REQUIREMENT -
What is needed is each line of the data below that holds the string "settled".
DATA IN THIS EXERCISE START
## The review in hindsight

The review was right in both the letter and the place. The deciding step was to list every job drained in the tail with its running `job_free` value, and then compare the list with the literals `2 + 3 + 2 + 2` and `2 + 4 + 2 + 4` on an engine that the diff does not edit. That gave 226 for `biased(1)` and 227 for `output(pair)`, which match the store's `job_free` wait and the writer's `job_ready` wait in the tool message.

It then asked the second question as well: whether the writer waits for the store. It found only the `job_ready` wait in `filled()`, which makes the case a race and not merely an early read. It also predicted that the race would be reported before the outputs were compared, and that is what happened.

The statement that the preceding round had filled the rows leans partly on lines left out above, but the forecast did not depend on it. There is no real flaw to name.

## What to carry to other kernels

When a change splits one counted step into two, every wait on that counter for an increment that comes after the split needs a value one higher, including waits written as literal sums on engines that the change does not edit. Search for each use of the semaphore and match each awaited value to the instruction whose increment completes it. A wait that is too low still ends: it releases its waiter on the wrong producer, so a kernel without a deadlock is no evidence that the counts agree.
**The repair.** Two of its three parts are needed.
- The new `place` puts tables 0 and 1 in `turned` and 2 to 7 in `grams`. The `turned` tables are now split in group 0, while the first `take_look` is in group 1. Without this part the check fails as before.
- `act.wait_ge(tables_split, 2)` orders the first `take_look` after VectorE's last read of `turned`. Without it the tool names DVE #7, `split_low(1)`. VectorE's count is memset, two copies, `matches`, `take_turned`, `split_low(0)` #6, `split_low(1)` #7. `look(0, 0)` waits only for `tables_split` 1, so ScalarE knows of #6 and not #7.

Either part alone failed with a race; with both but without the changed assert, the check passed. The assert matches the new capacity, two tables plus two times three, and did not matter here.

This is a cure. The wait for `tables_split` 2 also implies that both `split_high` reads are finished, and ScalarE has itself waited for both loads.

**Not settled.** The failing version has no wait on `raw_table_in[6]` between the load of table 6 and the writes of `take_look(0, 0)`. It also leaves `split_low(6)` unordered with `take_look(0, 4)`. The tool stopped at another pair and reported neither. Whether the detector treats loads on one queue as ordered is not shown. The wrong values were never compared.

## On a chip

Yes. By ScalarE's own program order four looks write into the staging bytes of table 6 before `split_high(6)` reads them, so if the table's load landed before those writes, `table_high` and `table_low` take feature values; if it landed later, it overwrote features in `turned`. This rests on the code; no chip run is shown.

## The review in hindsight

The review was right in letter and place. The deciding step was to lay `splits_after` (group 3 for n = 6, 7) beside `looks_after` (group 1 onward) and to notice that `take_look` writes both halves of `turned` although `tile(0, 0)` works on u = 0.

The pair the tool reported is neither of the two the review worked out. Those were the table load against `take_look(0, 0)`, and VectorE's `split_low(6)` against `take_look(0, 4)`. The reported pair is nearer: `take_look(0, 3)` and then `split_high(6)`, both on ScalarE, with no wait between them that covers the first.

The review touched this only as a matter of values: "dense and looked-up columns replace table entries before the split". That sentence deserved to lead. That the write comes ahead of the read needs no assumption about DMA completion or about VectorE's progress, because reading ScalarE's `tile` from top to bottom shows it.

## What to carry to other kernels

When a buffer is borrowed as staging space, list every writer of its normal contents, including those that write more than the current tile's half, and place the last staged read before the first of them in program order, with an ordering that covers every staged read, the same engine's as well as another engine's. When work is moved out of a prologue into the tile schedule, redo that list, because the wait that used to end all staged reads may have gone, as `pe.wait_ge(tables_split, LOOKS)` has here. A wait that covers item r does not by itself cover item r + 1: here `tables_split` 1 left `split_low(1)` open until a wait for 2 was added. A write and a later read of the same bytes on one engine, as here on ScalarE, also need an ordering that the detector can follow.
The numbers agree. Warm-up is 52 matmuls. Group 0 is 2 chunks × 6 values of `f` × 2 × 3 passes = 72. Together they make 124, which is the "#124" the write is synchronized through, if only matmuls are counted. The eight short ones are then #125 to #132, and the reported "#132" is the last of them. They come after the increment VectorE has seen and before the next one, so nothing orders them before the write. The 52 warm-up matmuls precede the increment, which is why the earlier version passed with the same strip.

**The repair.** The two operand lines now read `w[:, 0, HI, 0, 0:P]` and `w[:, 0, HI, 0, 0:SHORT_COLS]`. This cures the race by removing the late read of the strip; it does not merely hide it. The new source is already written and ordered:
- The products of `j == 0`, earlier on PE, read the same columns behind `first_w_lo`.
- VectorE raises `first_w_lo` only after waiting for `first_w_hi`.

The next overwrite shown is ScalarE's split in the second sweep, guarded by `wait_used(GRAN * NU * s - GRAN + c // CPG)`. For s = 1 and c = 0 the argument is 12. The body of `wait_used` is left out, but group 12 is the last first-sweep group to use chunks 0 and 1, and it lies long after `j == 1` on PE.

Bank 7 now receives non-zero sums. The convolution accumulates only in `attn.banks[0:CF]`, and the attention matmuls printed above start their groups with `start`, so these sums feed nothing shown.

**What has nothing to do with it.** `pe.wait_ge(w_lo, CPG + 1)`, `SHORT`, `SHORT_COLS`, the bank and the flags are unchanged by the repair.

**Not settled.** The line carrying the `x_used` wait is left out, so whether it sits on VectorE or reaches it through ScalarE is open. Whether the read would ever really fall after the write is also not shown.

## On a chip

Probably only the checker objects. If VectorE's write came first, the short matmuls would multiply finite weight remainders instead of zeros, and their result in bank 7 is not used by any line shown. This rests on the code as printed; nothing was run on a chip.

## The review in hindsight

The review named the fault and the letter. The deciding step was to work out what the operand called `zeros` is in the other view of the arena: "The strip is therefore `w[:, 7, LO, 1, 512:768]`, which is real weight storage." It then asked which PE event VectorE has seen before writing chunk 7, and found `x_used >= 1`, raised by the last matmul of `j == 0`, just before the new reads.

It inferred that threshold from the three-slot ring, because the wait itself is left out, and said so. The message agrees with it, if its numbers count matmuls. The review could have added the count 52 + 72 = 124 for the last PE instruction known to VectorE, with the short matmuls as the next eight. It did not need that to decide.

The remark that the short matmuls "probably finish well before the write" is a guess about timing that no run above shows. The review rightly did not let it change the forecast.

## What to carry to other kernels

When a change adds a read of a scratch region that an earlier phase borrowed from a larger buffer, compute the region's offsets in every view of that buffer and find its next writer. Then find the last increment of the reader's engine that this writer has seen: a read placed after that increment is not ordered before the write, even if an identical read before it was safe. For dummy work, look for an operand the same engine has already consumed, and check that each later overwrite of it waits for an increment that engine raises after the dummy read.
DATA IN THIS EXERCISE END
RESULT OF THE TASK -
**Not settled.** The failing version has no wait on `raw_table_in[6]` between the load of table 6 and the writes of `take_look(0, 0)`. It also leaves `split_low(6)` unordered with `take_look(0, 4)`. The tool stopped at another pair and reported neither. Whether the detector treats loads on one queue as ordered is not shown. The wrong values were never compared.
**Not settled.** The line carrying the `x_used` wait is left out, so whether it sits on VectorE or reaches it through ScalarE is open. Whether the read would ever really fall after the write is also not shown.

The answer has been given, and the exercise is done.